Hell, I don't think it was rocket fuel that propelled us to the Moon...so much as sheer, unbridled energy born of desperation.
However, it's important to remember that in many ways, our modern view of the world's history began in 1948. Humanity proved to itself that we're capable of anything...and then some. We had to create an entire new glossary of words to describe our ability to kill one another. All of that, good and bad, got lacquered over the centuries-old veneer of national cultural conscience; The result? Fess Parker swinging Ol' Betsy atop the Alamo, and Charlton Heston nobly defending New Orleans alongside a Russian-born emigre of Stalin's particular brand of tyranny. The nation's enormous manufacturing muscle switched from building B-17s to Fords, and men who stormed the beaches of Normandy started raising families. Many women who had endured privation under rationing, fear of loss, and taken up the slack of industry...were probably all too happy to put back on their pearls and cook pot-roast. We found comfort in an idea that wasn't so much manufactured, as it was carefully curated; the notion that at the heart of what it meant to be an American was courage, integrity, and above all-order. The ideal life was working Monday through Friday, cooking out on Saturday, and going to church on Sunday. Lost in such thoughts were memories of the Great Depression, Reconstruction, the Civil War, or any of the myriad of social ills that created the same...and continued to lurk on the periphery of "Mayberry".

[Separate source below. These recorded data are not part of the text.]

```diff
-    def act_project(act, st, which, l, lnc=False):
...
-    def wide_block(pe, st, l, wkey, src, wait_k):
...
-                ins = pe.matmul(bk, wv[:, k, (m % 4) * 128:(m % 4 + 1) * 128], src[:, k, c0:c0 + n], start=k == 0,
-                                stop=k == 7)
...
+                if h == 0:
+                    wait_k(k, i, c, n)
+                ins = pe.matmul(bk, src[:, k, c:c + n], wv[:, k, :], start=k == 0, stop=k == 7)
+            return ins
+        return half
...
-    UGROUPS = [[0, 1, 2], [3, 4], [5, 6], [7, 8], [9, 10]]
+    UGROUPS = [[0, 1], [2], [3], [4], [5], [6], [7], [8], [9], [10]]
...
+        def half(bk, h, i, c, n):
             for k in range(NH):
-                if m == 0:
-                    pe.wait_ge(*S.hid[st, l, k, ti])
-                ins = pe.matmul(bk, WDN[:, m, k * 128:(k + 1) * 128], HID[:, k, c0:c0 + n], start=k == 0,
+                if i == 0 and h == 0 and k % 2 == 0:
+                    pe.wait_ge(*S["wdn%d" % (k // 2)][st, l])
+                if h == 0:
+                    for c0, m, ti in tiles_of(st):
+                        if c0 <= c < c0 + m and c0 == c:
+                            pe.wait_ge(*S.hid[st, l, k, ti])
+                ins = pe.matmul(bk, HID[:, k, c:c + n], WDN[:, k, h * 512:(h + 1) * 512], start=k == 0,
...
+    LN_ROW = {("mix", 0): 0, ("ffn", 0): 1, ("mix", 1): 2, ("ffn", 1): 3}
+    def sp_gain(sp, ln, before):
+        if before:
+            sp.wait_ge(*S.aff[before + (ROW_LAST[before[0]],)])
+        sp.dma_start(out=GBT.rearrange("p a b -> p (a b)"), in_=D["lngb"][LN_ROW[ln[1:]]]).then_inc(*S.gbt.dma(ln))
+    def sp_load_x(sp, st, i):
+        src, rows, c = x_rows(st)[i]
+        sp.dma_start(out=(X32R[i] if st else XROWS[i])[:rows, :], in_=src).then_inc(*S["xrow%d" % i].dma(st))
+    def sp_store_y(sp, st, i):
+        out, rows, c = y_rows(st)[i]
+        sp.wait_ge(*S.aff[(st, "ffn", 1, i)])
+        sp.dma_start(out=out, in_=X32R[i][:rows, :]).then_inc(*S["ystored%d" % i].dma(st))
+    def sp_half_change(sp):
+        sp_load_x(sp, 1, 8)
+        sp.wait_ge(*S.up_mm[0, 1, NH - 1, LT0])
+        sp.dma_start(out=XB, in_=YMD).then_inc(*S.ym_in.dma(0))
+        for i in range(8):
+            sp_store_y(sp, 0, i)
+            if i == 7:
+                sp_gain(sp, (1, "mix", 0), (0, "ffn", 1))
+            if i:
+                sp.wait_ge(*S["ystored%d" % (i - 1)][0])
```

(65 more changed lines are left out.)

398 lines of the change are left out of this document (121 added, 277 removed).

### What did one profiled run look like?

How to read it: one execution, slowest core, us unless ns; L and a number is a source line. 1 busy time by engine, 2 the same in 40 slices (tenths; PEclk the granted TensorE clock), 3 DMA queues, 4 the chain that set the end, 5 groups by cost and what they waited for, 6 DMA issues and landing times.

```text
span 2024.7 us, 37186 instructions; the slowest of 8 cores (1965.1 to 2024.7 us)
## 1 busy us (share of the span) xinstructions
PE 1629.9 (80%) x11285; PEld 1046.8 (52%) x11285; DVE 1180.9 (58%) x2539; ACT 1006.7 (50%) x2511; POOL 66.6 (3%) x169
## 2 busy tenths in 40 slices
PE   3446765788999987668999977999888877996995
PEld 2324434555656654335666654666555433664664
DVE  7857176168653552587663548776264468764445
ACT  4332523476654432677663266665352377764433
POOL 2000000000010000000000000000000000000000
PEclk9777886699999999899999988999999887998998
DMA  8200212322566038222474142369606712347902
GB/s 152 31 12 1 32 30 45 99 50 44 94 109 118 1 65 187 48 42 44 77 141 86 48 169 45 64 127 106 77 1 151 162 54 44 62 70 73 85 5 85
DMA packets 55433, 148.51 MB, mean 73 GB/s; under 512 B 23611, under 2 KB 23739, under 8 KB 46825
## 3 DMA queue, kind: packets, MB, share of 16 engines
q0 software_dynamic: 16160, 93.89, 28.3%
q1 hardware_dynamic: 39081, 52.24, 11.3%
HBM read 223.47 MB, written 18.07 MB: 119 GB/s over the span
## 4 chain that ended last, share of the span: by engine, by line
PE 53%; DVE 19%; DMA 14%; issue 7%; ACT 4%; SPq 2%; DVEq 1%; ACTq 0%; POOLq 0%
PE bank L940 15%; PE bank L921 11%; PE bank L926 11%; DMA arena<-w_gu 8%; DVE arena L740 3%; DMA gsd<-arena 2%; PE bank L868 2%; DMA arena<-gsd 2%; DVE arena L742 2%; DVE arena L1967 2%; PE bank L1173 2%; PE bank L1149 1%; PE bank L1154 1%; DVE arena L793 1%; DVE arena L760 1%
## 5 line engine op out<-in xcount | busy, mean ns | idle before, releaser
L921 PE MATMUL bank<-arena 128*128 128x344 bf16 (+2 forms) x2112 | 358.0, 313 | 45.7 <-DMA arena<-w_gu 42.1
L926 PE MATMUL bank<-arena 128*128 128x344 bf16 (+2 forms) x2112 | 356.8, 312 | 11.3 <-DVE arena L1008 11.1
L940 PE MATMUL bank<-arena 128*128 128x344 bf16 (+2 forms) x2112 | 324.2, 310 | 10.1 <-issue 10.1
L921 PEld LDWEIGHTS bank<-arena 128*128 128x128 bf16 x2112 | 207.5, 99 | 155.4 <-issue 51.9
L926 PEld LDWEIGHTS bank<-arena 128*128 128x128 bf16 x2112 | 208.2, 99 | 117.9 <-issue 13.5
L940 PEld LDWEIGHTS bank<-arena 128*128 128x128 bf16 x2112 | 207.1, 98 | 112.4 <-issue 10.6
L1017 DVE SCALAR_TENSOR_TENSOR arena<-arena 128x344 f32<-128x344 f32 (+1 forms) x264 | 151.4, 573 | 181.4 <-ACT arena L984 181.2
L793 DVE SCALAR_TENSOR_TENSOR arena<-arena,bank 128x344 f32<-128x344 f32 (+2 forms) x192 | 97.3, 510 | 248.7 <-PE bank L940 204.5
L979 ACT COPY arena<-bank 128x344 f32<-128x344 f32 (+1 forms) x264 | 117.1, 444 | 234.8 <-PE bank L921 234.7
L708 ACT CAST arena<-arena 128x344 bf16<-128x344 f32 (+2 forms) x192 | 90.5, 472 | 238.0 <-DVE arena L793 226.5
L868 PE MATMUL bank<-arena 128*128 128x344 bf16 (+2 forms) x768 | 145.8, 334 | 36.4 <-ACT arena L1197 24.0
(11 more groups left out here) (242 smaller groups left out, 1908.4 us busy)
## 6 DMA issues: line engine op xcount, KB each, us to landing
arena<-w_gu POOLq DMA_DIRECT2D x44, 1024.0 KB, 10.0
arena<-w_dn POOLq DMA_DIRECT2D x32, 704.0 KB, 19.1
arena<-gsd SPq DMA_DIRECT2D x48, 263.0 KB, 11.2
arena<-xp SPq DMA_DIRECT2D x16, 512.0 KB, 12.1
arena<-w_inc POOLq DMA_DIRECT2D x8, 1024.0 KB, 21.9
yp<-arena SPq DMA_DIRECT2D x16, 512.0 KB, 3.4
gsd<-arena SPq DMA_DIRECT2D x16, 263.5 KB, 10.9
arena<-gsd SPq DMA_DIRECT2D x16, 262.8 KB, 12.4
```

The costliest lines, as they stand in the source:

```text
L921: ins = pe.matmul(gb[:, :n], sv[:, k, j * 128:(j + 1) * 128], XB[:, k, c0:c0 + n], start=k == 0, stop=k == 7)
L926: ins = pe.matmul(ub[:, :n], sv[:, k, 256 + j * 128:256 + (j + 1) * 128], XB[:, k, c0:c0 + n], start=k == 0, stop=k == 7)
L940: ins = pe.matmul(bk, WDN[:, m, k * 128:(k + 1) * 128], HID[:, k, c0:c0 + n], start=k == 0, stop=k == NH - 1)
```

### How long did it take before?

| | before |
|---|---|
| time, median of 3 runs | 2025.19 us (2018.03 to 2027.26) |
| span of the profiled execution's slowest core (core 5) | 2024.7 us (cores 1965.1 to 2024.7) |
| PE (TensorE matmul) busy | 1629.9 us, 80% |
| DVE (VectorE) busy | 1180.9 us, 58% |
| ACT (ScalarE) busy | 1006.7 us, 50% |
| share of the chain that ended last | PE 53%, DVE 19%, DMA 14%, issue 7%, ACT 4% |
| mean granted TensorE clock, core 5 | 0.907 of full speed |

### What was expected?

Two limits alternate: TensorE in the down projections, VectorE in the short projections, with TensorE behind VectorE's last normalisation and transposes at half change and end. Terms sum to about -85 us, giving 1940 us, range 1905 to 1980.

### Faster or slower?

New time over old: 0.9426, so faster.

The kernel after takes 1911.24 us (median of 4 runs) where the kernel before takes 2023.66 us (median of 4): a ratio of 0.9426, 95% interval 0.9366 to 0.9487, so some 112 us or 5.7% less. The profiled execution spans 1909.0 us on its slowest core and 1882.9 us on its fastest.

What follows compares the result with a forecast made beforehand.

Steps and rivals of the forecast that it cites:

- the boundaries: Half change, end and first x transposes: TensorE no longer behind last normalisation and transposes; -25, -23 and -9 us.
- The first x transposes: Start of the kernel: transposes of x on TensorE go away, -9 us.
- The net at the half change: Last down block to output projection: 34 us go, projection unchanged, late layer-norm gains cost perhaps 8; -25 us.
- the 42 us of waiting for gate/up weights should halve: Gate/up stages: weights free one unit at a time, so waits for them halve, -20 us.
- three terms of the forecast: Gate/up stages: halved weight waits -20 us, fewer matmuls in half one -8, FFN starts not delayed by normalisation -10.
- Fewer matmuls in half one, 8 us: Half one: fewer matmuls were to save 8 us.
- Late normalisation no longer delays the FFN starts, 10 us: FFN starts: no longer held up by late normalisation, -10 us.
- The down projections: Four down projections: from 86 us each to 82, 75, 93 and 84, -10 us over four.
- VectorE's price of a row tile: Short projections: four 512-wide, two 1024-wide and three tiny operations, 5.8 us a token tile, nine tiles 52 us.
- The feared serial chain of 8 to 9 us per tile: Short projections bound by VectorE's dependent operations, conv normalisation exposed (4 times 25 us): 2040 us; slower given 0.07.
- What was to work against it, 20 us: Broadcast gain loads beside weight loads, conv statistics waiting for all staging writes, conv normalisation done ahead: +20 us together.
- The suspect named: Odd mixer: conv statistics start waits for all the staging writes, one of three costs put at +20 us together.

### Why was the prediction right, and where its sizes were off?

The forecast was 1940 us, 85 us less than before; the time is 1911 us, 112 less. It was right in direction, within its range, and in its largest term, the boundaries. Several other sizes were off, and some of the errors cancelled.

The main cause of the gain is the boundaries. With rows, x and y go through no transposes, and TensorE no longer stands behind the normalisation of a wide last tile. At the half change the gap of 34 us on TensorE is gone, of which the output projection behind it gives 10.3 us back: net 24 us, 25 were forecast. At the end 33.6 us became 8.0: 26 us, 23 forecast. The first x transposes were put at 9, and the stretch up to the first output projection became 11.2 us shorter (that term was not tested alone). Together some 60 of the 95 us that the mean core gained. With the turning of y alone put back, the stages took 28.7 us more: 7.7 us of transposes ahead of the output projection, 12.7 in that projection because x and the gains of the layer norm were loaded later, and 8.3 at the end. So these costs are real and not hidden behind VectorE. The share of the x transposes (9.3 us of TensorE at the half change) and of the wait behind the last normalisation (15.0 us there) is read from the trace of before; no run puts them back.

I believe what people "miss" about the "1950s" is that sense of order. We want to believe that everywhere the flag flies, there lies freedom. We want to have a consistent set of values and beliefs to rally behind; not a polyglot of socially-sensitive viewpoints that can never agree...let alone work together. Such notions grate on younger ears because many grew up taking the Founding Fathers at their literal word as opposed to transposing our values onto them...or attempting to understand what they really meant. However, doing so creates a Gordian Knot that is always challenging our sense of right and wrong, just and unjust, reasonable and unreasonable.